A little confused with authorizers and permissions…
If, in my custom authorizer I am able to add logic that enables me to know whether a user is of a certain role type lets sat a hypothetical USER or ADMIN_USER role type, then how can I use this info to allow a ‘special’ api gateway request (that requires ADMIN_USER invoker ) to execute or not? I know I can return an ‘allow’ or ‘deny’ policy but from the api gateway point of view how do I tell it that only ADMIN_USER can execute it ?
Is the answer to have 2 different custom authorizers e.g. UserAuthorizor and AdminAuthorizer and then for example use AdminAuthorizer for my special api gateway and to use UserAuthorizor for all others ?
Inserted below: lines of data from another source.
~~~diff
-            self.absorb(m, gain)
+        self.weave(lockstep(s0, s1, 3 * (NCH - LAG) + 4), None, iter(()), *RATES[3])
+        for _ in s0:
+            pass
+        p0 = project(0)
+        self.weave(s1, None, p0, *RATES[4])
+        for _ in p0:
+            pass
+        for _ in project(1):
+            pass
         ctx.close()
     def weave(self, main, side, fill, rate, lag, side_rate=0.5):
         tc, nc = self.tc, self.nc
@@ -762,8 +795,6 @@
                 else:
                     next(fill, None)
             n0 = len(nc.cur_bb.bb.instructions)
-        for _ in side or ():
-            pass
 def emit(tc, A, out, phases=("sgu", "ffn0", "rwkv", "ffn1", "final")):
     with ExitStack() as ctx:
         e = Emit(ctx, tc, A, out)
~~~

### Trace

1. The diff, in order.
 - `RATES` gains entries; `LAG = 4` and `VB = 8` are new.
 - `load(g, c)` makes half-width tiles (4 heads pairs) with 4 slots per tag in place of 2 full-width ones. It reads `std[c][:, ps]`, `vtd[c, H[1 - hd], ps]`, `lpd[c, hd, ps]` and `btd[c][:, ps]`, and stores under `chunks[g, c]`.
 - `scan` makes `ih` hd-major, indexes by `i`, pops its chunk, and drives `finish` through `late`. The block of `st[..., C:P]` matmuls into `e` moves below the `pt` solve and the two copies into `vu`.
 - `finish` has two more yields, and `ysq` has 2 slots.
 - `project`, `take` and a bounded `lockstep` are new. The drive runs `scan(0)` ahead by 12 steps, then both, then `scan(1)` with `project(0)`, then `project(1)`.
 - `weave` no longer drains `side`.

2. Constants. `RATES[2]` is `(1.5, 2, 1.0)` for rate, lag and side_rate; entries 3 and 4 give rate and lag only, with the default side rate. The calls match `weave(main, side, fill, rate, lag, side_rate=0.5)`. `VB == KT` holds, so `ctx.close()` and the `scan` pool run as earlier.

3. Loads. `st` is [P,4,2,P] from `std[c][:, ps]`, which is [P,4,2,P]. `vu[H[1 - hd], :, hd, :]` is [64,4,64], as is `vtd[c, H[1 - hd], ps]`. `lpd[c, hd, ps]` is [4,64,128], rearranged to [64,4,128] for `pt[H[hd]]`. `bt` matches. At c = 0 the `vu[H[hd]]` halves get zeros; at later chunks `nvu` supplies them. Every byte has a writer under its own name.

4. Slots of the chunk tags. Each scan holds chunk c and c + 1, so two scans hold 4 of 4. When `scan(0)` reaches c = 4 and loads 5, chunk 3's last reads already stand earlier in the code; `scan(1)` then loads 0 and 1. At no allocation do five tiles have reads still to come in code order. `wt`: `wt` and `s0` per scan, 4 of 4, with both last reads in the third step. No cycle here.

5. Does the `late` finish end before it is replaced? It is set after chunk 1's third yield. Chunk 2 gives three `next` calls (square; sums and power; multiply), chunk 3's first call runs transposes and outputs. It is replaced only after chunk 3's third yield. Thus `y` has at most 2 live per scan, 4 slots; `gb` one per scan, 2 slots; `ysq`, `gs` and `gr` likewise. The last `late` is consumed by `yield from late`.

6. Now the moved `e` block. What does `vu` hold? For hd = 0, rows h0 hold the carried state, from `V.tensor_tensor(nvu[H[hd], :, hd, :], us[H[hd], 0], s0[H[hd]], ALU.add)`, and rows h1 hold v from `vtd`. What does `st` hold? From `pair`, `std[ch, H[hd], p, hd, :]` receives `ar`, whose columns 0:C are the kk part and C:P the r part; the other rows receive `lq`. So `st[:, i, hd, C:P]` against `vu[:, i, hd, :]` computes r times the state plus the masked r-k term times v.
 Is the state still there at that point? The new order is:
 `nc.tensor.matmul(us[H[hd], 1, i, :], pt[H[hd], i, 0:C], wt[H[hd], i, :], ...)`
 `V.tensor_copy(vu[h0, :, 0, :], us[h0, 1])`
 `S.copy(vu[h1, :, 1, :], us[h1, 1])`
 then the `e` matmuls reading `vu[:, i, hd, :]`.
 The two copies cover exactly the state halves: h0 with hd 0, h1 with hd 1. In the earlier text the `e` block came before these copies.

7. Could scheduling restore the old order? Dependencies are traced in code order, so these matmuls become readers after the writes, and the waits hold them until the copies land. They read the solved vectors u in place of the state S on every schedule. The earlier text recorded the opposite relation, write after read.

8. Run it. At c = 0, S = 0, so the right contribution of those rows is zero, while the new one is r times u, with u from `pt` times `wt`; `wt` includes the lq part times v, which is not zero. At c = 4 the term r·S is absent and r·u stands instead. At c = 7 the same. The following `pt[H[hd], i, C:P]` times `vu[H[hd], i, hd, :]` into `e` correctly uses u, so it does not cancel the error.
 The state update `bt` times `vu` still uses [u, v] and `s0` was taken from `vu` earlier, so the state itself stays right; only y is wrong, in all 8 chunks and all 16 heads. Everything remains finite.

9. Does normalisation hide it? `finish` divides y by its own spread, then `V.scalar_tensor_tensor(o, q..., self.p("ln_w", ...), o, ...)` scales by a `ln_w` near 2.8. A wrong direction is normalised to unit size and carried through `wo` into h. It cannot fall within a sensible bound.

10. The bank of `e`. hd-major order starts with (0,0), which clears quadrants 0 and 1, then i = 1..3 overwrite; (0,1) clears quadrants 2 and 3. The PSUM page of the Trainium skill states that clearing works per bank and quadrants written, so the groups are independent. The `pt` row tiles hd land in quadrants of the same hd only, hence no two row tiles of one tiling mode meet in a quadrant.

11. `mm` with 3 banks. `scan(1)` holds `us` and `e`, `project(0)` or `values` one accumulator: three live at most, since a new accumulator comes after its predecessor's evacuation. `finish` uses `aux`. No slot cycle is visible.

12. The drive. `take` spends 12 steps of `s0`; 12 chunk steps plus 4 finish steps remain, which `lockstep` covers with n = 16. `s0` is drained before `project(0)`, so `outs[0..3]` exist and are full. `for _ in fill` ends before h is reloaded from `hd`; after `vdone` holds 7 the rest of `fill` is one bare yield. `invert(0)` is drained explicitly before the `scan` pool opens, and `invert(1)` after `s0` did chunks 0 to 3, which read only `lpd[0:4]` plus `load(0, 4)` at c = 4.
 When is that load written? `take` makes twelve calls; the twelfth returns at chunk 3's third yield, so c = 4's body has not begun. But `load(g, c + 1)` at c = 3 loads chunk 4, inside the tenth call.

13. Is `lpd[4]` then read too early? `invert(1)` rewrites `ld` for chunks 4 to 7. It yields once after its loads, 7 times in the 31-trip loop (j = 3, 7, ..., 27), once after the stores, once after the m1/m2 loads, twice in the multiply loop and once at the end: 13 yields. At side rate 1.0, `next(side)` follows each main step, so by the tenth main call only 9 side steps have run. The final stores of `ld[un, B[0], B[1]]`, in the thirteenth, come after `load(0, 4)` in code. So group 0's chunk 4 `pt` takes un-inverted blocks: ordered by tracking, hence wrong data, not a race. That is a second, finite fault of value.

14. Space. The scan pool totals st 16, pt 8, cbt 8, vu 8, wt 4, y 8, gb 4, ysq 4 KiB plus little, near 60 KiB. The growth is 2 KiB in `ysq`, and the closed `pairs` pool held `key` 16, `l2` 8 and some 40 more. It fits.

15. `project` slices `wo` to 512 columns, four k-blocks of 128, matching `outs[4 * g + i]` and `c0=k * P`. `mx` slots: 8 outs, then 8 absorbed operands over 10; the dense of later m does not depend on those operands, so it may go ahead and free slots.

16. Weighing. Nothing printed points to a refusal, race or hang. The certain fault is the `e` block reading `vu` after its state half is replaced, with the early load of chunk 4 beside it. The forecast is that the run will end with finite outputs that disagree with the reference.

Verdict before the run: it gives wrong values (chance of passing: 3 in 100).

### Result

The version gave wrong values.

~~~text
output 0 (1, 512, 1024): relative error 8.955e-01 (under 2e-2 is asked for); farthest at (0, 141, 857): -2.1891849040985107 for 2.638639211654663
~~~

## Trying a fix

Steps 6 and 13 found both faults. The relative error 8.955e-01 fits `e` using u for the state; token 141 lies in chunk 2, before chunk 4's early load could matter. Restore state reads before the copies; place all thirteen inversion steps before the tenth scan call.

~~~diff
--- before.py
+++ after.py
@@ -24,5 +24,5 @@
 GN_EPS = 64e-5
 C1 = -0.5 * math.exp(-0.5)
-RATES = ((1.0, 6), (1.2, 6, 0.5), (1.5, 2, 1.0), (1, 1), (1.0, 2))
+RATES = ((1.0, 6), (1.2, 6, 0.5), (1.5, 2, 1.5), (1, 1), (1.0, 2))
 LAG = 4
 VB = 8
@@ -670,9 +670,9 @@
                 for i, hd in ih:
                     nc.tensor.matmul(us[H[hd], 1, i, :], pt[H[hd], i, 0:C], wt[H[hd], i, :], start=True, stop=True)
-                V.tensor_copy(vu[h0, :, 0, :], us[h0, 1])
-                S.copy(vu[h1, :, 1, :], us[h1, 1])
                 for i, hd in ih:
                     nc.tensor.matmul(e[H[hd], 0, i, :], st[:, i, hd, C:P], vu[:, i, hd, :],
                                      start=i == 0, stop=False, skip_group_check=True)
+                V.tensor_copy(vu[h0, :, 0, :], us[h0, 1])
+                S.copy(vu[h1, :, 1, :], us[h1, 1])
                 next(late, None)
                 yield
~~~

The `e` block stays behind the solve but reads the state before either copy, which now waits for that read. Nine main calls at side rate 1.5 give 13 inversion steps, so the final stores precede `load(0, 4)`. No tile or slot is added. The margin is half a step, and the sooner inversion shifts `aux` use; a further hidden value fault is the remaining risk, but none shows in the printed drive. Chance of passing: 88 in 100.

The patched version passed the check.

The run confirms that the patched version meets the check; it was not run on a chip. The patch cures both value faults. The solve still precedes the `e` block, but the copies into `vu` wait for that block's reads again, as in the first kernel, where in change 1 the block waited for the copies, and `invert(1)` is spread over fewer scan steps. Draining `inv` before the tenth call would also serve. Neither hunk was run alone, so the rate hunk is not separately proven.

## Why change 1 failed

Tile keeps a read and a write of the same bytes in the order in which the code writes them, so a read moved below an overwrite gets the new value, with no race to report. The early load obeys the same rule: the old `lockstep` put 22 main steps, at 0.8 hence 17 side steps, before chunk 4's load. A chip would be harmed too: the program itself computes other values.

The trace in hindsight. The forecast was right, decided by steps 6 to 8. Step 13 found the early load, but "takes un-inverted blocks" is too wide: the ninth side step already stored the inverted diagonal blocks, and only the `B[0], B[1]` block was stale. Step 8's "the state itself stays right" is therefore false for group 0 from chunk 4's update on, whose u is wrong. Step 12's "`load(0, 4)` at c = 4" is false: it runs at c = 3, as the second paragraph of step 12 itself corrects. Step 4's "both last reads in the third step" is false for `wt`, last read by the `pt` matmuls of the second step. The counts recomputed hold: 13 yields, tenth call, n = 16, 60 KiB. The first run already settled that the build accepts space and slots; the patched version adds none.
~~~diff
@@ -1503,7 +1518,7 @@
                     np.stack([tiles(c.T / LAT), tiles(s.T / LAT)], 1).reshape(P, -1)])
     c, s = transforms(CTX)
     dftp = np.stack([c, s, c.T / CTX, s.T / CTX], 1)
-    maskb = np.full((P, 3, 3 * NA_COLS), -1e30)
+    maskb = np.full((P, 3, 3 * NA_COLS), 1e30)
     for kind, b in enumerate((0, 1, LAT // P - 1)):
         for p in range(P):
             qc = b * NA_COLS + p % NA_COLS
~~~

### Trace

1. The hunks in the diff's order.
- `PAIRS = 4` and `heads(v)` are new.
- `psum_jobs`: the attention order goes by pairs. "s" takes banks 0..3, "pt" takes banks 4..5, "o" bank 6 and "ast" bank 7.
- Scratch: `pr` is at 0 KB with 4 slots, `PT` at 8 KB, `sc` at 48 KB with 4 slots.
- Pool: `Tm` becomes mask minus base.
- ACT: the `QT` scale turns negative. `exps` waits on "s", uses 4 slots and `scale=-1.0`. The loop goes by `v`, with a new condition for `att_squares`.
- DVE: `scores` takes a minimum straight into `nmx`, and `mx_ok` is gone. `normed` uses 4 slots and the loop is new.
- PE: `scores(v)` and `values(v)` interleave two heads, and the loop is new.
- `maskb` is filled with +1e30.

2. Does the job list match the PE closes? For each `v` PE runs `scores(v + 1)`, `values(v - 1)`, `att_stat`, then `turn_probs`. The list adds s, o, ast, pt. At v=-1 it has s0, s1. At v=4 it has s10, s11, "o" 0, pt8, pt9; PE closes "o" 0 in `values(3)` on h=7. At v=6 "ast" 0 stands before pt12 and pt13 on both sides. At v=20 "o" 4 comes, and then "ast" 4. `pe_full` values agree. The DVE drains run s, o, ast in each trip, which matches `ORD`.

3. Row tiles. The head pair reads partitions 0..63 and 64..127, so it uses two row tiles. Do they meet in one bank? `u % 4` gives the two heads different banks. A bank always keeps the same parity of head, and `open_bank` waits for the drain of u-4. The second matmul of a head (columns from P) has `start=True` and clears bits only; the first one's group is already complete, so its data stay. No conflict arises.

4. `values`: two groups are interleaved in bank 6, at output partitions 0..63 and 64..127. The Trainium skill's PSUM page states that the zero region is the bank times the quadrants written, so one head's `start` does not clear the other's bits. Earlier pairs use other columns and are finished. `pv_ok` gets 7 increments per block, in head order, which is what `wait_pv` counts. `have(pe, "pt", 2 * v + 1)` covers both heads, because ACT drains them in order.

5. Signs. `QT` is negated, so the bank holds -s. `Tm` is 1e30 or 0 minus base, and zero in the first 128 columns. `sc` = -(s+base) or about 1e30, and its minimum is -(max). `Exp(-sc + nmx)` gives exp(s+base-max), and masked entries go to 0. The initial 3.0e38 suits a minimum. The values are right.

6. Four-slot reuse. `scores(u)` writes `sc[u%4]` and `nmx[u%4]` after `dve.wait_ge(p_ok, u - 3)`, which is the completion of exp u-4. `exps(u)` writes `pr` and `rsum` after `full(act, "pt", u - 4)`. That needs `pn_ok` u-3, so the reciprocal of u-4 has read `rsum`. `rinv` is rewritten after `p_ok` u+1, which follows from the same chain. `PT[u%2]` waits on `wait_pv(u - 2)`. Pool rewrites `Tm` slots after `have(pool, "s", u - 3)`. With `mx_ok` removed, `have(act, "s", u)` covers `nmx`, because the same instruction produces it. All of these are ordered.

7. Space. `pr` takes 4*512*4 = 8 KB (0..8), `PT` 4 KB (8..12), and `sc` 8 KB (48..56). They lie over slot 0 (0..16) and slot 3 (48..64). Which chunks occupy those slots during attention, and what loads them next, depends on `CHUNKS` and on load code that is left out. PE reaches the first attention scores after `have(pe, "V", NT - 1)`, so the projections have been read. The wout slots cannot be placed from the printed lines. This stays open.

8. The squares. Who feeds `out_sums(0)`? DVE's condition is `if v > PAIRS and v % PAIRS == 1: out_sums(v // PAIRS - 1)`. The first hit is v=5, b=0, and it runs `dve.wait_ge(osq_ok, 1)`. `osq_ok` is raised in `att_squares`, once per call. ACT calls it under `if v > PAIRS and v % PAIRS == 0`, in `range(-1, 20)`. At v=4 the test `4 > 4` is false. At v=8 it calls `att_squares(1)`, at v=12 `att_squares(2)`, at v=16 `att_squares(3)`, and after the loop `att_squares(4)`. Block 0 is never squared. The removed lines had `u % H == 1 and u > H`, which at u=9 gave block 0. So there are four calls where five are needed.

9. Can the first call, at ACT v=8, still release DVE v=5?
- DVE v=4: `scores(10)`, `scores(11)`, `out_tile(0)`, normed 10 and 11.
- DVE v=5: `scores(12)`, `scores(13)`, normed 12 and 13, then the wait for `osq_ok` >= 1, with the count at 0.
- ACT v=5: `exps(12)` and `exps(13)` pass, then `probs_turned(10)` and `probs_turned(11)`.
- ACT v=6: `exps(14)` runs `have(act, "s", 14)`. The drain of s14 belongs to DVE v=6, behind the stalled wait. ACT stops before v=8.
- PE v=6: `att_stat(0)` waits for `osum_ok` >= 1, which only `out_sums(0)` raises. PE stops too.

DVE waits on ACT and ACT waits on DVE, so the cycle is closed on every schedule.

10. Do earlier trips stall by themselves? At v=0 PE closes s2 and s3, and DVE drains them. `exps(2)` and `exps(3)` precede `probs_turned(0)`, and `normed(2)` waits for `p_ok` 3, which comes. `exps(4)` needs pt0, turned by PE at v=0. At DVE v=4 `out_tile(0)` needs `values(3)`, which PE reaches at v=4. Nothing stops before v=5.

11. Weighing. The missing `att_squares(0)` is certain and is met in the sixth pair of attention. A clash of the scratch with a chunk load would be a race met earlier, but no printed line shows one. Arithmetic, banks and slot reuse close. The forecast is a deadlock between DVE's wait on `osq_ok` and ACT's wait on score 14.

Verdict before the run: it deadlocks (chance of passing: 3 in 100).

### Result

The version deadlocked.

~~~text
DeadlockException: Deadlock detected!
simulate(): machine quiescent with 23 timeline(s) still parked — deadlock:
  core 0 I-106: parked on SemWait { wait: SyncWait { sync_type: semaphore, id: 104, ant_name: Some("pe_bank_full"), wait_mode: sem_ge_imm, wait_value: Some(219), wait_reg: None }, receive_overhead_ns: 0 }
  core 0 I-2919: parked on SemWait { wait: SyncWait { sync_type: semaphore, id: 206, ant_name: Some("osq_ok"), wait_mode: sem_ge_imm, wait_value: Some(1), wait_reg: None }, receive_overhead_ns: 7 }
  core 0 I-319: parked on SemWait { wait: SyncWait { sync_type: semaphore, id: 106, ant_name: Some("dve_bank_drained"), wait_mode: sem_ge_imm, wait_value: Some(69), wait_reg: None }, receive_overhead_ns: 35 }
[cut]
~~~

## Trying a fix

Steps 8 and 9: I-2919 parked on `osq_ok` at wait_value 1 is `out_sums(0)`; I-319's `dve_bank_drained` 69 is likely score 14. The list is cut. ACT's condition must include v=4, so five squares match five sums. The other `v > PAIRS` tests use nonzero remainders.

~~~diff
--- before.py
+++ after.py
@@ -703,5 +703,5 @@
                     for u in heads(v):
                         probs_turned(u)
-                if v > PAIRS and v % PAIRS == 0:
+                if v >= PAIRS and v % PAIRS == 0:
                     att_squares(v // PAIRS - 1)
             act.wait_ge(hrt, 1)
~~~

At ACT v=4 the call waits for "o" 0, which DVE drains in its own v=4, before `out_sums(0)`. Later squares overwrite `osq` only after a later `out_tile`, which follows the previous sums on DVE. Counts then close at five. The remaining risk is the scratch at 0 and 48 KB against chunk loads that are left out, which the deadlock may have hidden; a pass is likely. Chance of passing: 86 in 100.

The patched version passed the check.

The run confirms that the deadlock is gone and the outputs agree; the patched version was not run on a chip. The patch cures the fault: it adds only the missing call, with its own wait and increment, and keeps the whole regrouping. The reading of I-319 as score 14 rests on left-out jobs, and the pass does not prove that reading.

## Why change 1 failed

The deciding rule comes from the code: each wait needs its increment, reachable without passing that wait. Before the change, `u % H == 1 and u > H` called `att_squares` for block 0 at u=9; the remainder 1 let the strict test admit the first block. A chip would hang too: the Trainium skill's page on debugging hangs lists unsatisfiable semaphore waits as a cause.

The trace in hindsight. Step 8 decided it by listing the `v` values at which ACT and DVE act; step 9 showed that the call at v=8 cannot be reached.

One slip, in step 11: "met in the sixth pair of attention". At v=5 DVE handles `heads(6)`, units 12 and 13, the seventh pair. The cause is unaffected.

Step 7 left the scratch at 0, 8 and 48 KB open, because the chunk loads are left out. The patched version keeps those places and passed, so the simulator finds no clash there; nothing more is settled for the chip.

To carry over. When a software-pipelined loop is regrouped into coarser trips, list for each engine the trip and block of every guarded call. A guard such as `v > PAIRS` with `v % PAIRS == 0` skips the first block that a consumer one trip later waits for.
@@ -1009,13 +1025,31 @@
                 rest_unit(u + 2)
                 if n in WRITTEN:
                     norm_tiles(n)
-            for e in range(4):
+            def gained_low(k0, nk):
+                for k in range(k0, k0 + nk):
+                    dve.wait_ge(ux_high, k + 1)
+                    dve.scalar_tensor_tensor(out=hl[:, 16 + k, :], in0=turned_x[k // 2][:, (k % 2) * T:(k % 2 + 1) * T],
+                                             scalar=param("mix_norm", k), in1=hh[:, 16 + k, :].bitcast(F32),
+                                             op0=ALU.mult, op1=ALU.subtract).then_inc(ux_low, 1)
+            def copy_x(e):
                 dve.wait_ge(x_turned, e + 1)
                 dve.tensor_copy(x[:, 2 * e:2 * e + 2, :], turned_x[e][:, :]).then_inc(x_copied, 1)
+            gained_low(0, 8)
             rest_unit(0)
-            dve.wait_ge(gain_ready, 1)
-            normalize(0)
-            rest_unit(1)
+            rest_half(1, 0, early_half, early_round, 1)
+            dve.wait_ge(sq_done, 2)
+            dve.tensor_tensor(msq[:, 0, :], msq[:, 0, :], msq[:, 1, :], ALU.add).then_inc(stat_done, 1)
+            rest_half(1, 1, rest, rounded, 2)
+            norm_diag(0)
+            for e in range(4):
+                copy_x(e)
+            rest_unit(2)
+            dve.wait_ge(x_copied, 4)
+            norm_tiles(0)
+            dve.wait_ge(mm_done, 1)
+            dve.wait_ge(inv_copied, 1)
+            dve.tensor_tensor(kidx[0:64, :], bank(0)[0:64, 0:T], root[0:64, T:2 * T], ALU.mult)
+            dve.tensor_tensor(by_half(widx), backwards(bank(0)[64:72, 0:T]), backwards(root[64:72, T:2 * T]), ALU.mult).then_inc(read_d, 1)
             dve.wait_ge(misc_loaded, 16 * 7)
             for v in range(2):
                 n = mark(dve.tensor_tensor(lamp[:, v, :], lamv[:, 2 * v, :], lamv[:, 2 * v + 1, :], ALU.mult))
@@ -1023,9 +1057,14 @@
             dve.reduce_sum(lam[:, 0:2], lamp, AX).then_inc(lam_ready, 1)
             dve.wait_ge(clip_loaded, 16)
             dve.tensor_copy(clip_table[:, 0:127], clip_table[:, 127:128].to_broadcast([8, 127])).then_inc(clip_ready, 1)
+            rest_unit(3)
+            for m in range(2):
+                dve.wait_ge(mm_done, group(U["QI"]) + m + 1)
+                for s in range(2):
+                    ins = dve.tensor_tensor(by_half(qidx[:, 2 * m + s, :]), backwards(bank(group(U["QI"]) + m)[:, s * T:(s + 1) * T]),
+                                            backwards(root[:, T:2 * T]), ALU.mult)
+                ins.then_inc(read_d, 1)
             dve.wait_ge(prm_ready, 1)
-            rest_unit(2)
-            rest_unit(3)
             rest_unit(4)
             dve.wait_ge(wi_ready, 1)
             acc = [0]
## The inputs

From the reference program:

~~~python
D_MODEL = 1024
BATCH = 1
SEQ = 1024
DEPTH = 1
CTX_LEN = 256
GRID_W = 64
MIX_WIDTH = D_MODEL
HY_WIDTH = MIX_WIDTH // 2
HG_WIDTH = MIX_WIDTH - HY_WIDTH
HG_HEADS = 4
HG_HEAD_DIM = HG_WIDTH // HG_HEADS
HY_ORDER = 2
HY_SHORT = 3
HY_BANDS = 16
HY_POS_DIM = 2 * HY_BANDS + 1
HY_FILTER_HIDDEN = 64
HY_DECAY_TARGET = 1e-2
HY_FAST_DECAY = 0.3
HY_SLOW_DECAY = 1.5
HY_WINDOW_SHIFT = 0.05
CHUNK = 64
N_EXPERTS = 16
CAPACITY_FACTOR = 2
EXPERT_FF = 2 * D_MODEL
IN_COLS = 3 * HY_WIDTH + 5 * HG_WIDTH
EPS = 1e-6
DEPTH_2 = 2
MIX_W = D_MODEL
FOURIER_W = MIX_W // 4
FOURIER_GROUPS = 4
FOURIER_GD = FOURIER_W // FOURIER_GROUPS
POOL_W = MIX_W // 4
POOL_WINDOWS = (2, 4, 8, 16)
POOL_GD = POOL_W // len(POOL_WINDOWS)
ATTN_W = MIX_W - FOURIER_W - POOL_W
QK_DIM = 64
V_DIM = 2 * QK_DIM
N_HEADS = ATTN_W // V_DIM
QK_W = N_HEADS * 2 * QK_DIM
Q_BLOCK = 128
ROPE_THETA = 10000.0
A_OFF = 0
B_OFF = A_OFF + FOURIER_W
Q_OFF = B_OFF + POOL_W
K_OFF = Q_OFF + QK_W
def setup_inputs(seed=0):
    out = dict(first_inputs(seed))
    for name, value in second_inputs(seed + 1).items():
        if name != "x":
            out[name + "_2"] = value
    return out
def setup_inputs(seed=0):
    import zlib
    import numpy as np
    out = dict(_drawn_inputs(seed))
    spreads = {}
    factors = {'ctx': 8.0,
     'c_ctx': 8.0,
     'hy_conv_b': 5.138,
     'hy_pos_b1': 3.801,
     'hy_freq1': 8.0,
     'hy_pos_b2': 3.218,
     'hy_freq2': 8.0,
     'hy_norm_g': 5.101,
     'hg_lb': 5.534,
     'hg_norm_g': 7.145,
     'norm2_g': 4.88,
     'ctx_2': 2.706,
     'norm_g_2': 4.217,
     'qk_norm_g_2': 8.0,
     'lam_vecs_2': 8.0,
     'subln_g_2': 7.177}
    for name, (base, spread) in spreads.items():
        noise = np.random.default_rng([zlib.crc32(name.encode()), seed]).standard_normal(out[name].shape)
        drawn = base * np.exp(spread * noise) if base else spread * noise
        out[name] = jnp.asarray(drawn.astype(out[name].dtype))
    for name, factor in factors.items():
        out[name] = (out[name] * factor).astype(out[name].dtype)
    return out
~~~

but if I use one authorizer doesnt it mean that this authorizer has to do some sort of checking of a whole list of allowed method arns and allowed roles for those methods? meaning that as time goes by I would need to keep maintaining a mapping of method arns -> roles in the authorizer ?
To do this with Cognito and AWS_IAM authentication on API Gateway you’d use two different Identity pools, one for normal users, one for admins. When you log in via those two pools you receive two different roles. The role policy for normal users only allows access to the normal lambda functions (name the functions user… and match on user*). The admin role policy allows access to normal plus admin functions (name the functions admin… and match on user*, admin*). So now if a normal user tries to call an admin function, AWS won’t let them.
I believe it is free when AWS denies a function call like this, so if someone tries a million requests hacking the admin API it doesn’t cost anything.
If the normal users can only access several normal lambda functions (such as service 1,2 5), the other normal users can access service 2,5,7) what should we do?
Does Cognito support to create as more groups as possible, not only two groups (admin/normal)?